### Work instructions
The answer should consist of each line below that contains the word "last".

### Supplied information
▶

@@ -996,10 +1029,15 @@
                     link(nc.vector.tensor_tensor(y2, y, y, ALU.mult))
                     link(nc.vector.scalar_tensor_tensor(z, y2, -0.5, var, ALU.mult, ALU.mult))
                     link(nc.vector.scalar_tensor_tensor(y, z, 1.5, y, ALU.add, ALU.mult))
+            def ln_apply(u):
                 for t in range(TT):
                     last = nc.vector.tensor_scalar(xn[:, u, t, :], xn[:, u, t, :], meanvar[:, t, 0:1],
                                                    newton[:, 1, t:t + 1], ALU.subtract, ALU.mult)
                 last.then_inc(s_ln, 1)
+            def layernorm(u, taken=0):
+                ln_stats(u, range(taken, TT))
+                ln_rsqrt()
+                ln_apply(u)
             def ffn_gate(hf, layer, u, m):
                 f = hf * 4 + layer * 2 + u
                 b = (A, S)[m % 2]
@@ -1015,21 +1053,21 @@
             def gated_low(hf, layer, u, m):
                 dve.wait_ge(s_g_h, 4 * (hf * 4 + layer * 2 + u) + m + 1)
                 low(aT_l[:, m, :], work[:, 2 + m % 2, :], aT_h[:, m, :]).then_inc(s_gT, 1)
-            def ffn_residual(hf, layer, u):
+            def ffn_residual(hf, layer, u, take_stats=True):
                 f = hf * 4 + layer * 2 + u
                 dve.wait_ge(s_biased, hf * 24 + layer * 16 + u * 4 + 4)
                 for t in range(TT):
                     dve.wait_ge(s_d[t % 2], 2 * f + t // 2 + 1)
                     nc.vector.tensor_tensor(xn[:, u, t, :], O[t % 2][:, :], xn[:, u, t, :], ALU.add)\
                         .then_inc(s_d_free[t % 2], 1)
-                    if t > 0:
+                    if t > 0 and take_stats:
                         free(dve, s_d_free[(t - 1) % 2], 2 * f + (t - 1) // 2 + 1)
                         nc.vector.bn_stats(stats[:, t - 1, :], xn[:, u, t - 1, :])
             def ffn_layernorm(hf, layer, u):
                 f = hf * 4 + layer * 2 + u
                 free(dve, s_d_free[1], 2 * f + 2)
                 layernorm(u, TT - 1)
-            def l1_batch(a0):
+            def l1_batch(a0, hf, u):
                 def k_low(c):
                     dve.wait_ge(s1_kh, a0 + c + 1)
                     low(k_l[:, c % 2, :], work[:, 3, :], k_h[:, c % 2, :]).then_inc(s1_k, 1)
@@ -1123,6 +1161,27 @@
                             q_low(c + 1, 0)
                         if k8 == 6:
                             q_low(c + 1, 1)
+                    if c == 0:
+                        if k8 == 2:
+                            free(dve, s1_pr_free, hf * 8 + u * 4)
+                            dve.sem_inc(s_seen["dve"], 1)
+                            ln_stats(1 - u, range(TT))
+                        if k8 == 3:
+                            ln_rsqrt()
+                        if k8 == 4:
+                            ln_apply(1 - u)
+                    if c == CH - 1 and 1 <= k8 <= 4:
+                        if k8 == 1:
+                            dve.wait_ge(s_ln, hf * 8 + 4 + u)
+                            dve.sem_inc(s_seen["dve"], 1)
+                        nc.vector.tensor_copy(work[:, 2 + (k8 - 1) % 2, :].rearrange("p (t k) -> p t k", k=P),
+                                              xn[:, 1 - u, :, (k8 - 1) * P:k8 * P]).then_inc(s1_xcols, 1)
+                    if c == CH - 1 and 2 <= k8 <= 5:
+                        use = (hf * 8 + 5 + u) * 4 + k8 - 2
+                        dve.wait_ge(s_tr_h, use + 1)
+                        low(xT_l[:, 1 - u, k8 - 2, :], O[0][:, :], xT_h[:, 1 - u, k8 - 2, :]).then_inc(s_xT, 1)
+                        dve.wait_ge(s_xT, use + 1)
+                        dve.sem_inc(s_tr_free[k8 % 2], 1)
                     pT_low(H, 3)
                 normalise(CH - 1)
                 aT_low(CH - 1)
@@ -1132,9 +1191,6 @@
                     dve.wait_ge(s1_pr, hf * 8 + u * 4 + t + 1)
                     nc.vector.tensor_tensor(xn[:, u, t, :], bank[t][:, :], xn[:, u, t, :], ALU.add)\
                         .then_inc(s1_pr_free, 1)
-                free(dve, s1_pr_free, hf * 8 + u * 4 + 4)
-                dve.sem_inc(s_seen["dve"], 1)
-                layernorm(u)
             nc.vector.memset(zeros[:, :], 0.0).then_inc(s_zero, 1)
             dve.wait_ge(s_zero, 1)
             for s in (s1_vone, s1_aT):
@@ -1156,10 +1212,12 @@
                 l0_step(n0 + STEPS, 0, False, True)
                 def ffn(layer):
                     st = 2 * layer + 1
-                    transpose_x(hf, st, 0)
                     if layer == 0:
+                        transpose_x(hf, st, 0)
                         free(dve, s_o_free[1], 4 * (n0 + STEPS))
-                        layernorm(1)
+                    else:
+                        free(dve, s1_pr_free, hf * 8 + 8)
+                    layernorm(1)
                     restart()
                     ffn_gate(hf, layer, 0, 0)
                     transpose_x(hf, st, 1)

◀

### Response below
                     last = nc.vector.tensor_scalar(xn[:, u, t, :], xn[:, u, t, :], meanvar[:, t, 0:1],
                 last.then_inc(s_ln, 1)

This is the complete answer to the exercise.